Popular outrage in Afghanistan sees the Islamic State avoiding responsibility for beheadings.
By Justin Podur
Kabul is Afghanistan’s capital, a city of over five million people that has transformed completely since 2001. Kandahar was, and remains, a stronghold of the Taliban. The highway between Kabul and Kandahar, which passes through Wardak, Ghazni, and Zabul, is sometimes called the Highway of Death. One British journalist, writing in 2012, called it a “bomb-cratered, 300-mile long shooting gallery”. Most Afghans have no option but to travel along it. Tens of people are killed taking the highway each year.
In early 2015, survivors of the highway told journalist Samad Ali Nawazesh about the pattern of attack:“When we go off the Kabul-Kandahar highway towards Jaghoori we are accosted by many types of robbers and armed individuals. They search the passengers, rob and release some. Sometimes they behead passengers”.
Before that, in 2014, the Kabul-Behsud highway (that intersects the Kabul-Kandahar highway) had become famous as a “Death Road” where Afghanistan’s minority Hazara were specifically targeted for murder by the Taliban. The Hazara are a traditionally oppressed minority. In recent decades, they have begun a resurgence, attaining opportunities in education and employment that had traditionally been closed to them. The Taliban’s persecution of them has been partly sectarian (Hazara are Shia, while the Taliban are Sunni), partly traditional oppression (trying to keep the Hazara in their lower-status place through terror). Many factions in the civil wars Afghanistan has suffered since 1979 have targeted Hazara civilians with a particular ferocity.
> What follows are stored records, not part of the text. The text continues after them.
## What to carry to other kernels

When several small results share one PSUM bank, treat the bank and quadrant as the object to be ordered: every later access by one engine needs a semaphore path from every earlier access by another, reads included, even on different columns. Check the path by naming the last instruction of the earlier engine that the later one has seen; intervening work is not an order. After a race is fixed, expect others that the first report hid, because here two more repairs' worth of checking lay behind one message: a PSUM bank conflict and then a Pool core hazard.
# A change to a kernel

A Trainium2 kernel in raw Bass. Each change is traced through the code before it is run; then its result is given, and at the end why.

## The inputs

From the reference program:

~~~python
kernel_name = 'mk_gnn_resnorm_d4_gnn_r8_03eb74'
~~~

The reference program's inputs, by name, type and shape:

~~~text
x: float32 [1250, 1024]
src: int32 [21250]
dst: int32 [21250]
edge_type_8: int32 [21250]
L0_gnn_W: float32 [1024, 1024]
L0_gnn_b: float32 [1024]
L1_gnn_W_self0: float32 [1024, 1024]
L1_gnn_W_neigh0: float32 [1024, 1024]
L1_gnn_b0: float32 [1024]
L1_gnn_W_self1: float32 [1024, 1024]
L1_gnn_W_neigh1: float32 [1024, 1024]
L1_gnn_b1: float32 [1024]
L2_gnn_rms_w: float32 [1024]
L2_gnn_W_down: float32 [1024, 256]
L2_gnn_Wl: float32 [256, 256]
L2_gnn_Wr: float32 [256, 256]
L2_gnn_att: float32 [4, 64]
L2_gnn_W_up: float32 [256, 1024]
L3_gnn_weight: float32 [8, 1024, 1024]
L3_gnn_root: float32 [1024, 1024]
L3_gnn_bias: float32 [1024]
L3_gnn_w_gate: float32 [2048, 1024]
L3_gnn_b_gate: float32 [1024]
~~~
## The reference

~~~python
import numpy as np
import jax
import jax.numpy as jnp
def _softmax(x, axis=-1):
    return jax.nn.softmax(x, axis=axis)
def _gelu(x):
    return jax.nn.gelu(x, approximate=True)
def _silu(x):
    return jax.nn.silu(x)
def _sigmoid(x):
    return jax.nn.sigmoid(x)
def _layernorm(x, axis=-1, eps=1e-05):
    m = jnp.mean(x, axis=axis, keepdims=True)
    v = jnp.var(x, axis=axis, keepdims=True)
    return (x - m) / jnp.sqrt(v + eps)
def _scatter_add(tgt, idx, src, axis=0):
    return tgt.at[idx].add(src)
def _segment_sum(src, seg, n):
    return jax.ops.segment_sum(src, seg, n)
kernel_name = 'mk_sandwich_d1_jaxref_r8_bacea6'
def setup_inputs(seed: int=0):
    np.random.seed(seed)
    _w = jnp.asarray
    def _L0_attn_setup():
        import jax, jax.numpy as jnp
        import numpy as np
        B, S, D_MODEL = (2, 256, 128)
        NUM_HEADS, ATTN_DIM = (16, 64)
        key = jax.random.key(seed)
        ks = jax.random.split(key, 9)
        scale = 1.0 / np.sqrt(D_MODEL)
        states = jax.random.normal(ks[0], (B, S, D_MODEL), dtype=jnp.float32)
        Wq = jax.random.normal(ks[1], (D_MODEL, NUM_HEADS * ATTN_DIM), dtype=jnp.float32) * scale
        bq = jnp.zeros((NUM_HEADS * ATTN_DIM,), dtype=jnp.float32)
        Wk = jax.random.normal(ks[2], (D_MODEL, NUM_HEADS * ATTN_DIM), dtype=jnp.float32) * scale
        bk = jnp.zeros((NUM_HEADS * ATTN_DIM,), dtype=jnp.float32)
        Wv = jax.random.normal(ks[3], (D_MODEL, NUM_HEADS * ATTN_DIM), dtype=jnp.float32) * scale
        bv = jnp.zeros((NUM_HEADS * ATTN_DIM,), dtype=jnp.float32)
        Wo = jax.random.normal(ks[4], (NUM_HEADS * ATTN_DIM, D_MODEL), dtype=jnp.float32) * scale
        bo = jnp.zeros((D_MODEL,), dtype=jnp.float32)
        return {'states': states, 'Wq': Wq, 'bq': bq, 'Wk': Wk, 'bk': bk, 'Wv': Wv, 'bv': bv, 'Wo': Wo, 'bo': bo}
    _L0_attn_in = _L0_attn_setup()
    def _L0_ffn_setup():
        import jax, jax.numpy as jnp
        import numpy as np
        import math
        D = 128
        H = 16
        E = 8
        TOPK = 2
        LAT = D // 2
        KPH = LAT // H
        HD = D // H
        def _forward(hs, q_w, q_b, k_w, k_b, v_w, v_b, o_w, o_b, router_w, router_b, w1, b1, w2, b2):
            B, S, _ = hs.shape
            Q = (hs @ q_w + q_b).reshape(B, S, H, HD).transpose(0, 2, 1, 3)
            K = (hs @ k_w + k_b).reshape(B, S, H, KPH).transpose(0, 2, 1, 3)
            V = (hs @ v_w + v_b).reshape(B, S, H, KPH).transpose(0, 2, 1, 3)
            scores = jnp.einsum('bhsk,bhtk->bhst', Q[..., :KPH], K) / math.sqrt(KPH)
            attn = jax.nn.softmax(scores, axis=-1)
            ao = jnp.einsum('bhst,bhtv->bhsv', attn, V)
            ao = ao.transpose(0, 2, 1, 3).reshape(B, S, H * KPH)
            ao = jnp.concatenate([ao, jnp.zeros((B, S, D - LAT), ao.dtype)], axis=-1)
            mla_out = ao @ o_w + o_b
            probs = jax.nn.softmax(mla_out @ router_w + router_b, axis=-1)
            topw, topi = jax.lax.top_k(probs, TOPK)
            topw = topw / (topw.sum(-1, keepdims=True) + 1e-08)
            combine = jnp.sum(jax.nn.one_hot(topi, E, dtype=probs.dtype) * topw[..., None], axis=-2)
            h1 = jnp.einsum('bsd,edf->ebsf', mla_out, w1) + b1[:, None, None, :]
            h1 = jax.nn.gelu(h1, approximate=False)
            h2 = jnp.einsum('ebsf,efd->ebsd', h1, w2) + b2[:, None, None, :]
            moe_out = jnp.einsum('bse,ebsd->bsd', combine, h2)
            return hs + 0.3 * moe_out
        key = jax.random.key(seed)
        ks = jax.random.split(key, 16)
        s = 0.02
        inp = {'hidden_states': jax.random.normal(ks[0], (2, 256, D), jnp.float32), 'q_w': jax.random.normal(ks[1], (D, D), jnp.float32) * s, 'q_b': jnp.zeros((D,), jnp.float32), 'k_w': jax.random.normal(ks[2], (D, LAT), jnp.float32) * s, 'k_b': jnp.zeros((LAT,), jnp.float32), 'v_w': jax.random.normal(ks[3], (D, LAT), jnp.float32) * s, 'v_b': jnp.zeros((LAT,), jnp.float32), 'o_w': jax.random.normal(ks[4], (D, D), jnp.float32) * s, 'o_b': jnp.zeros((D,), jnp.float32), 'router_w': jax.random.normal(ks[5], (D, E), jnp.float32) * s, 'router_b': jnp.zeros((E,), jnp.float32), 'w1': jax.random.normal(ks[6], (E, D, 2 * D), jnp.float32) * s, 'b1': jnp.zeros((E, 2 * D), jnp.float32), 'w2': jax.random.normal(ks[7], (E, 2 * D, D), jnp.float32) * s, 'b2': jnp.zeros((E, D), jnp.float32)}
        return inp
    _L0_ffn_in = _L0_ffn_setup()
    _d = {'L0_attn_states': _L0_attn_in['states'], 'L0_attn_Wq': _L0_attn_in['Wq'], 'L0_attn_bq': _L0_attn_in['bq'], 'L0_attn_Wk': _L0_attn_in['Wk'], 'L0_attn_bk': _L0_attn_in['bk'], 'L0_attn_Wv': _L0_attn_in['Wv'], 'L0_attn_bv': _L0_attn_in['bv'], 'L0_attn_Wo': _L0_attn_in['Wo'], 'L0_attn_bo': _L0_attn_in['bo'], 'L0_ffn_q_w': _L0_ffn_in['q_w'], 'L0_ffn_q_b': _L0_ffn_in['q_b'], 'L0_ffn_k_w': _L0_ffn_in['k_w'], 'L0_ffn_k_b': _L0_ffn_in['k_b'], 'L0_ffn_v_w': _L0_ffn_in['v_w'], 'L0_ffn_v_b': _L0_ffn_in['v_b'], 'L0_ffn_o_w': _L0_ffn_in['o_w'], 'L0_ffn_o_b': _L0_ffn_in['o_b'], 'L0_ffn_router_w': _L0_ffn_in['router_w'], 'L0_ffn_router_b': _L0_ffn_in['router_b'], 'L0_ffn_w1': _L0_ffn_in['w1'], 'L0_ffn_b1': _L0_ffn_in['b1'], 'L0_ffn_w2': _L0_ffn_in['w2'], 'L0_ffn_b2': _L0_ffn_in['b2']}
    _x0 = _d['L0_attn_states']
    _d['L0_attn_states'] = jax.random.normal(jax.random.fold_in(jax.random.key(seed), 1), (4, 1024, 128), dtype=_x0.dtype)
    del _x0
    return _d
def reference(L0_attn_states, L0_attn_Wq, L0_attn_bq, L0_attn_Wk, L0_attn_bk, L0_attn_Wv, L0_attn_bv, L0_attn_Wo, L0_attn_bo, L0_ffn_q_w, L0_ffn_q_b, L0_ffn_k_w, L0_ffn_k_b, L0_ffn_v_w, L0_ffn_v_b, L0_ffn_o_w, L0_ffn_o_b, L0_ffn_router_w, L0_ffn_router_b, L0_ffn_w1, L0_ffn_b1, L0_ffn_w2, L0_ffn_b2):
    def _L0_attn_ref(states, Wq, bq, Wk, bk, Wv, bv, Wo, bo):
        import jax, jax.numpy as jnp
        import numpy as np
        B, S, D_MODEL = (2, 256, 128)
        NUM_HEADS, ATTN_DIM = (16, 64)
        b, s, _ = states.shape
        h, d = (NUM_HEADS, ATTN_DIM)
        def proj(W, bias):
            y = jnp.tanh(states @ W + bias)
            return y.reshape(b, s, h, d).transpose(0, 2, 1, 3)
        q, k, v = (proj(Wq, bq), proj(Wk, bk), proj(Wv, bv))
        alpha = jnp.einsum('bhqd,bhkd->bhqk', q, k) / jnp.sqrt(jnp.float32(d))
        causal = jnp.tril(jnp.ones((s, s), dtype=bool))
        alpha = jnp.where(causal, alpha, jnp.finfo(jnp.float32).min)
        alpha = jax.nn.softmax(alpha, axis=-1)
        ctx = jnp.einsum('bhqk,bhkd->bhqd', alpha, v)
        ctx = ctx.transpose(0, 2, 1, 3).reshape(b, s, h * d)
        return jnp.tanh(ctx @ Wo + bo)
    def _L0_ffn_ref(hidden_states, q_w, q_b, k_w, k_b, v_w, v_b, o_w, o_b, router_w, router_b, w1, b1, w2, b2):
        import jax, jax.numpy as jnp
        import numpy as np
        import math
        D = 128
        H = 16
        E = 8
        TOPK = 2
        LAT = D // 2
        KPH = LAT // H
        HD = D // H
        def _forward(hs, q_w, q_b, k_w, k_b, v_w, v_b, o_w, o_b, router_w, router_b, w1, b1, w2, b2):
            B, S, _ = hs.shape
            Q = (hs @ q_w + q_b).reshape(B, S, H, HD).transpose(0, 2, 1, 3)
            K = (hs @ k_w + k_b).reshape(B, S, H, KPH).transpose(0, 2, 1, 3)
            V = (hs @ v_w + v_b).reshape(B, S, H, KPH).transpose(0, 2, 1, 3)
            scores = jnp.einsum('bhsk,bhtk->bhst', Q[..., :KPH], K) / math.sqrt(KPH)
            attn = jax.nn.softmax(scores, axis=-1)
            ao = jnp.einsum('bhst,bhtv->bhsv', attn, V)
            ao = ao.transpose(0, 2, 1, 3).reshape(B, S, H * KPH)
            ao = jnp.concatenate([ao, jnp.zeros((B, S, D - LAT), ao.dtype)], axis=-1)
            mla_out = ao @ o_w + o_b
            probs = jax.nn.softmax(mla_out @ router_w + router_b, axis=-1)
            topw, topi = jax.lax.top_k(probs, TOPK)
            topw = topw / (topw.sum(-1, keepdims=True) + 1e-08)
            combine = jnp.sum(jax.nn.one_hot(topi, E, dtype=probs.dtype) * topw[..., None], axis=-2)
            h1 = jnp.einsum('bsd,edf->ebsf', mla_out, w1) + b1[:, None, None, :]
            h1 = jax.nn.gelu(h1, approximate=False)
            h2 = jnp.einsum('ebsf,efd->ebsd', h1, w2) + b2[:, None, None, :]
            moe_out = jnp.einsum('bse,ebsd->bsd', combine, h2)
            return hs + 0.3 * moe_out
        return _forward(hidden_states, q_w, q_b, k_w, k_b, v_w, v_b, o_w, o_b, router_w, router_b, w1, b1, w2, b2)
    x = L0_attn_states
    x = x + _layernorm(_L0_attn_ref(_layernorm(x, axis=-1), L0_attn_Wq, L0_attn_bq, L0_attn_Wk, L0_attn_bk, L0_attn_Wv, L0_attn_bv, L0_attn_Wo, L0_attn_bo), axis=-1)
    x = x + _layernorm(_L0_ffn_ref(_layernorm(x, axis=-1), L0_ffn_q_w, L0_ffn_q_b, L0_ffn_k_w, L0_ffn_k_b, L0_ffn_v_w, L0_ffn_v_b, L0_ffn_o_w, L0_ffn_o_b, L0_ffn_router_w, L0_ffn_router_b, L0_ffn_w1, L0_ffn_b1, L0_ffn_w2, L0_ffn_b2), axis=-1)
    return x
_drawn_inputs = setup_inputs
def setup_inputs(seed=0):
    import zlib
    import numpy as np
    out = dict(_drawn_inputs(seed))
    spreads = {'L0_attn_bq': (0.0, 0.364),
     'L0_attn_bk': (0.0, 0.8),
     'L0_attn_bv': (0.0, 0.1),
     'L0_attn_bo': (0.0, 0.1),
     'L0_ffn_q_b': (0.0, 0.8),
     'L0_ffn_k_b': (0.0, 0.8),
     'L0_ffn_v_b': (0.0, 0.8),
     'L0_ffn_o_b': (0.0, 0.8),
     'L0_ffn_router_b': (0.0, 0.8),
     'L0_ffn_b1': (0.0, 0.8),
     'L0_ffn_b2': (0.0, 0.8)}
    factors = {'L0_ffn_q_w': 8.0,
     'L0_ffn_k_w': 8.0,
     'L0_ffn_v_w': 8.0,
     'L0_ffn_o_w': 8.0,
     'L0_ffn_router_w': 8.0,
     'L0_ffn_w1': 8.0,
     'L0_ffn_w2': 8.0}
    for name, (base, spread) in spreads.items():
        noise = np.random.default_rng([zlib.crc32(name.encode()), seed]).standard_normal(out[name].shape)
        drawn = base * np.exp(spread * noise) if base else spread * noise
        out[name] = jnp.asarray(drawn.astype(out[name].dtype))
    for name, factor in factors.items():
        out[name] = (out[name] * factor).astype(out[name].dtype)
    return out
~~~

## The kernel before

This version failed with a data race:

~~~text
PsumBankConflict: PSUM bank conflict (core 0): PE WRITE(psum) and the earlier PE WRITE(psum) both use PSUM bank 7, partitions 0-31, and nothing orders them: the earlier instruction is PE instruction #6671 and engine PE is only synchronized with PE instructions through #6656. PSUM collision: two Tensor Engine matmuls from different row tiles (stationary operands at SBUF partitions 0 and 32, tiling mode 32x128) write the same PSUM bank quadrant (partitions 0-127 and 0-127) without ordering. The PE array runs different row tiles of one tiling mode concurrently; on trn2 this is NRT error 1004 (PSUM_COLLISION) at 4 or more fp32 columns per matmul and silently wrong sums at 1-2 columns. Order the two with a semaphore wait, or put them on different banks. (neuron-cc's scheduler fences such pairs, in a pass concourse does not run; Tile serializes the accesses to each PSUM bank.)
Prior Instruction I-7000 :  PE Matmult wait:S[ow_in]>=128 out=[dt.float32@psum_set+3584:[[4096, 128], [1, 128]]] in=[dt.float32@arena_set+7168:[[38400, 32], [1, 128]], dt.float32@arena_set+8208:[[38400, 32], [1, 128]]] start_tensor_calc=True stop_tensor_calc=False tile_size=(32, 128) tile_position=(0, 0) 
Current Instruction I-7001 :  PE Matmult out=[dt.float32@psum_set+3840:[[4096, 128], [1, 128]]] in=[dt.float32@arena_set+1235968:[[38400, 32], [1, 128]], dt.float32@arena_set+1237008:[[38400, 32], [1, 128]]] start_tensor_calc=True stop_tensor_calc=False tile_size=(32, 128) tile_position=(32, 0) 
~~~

So, when, a few months ago, a group of Hazara civilians – four men, two women, and a child – were abducted on the Kabul-Kandahar highway, held for a month, probably by ISIS-Afghanistan (a split from the Taliban), and then beheaded, the authors of the atrocity, as well as the country’s government, may have expected the same kind of terrorized response that they have grown accustomed to.
The response was not what they expected. The families of the victims refused to bury the bodies. They marched with the coffins in Kabul.
Writing in the Swedish Feministiskt Perspektiv, Dr. Farooq Sulehria, a journalist with extensive experience in Afghanistan, described the mass protest of November 11, in which Kabul “erupted” on a scale seen “for the first time in three decades”, with a “30,000-strong rally” that “stretched over 15 kilometres.” The protest was remarkable not solely for its size: “While Hazara dominate numerically, every ethnicity is visible in the rally… Women in their thousands, sometimes carrying coffins on their shoulders, are marching at the vanguard.” The protests, Sulehria writes, sidelined the traditional Hazara leadership. “Muhammad Mohaqiq, a warlord and second deputy to CEO, as well as Karim Khalili, former vice president, were not spotted at the rally.” The Afghan diaspora also mobilized, with rallies in many cities at Afghan embassies all over the world. Among the chants there was one notable for its simplicity:“death to the Islamic State”.
And even though since November there have been more abductions of Hazaras along the highways and more people found beheaded, there are signs that the protests may have shaken both perpetrators and the government. To date, no one has taken responsibility for the murders, even though everyone holds ISIS-Afghanistan responsible.
The scale of the protests took the Afghan authorities by surprise. The protests had several new features: solidarity across Afghanistan’s Pashtun, Tajik, Uzbek, and Hazara groups; their grassroots nature, sidelining the traditional warlord-type authorities; and their militancy. After a long period of official silence, Afghanistan’s president promised to take action.
Afghanistan has many traditions. Yes, some of these are conservative and religious. But one that is rarely remembered is the tradition of nationalism that united the country’s ethnic groups in the struggle for sovereignty and development – there were many mass protests on that basis in the 1970s.
Another tradition that is rarely remembered is the tradition of women’s struggles. In the spring, I wrote about the massive outpouring of rage and protest after the murder of a woman named Farkhunda outside of a mosque in Kabul. That outpouring, which also surprised both the murderers and the authorities, forced the government to act to arrest and jail some of the perpetrators.
It is too early to know if the protests of 2015 are the beginning of something bigger in Afghanistan. But there is certainly potential. Maybe enough potential to scare those who are most comfortable terrorizing others. Large numbers of people that are militant, hard to scare, and hard to divide on sectarian lines are a formidable force, one Afghanistan may see more of in 2016.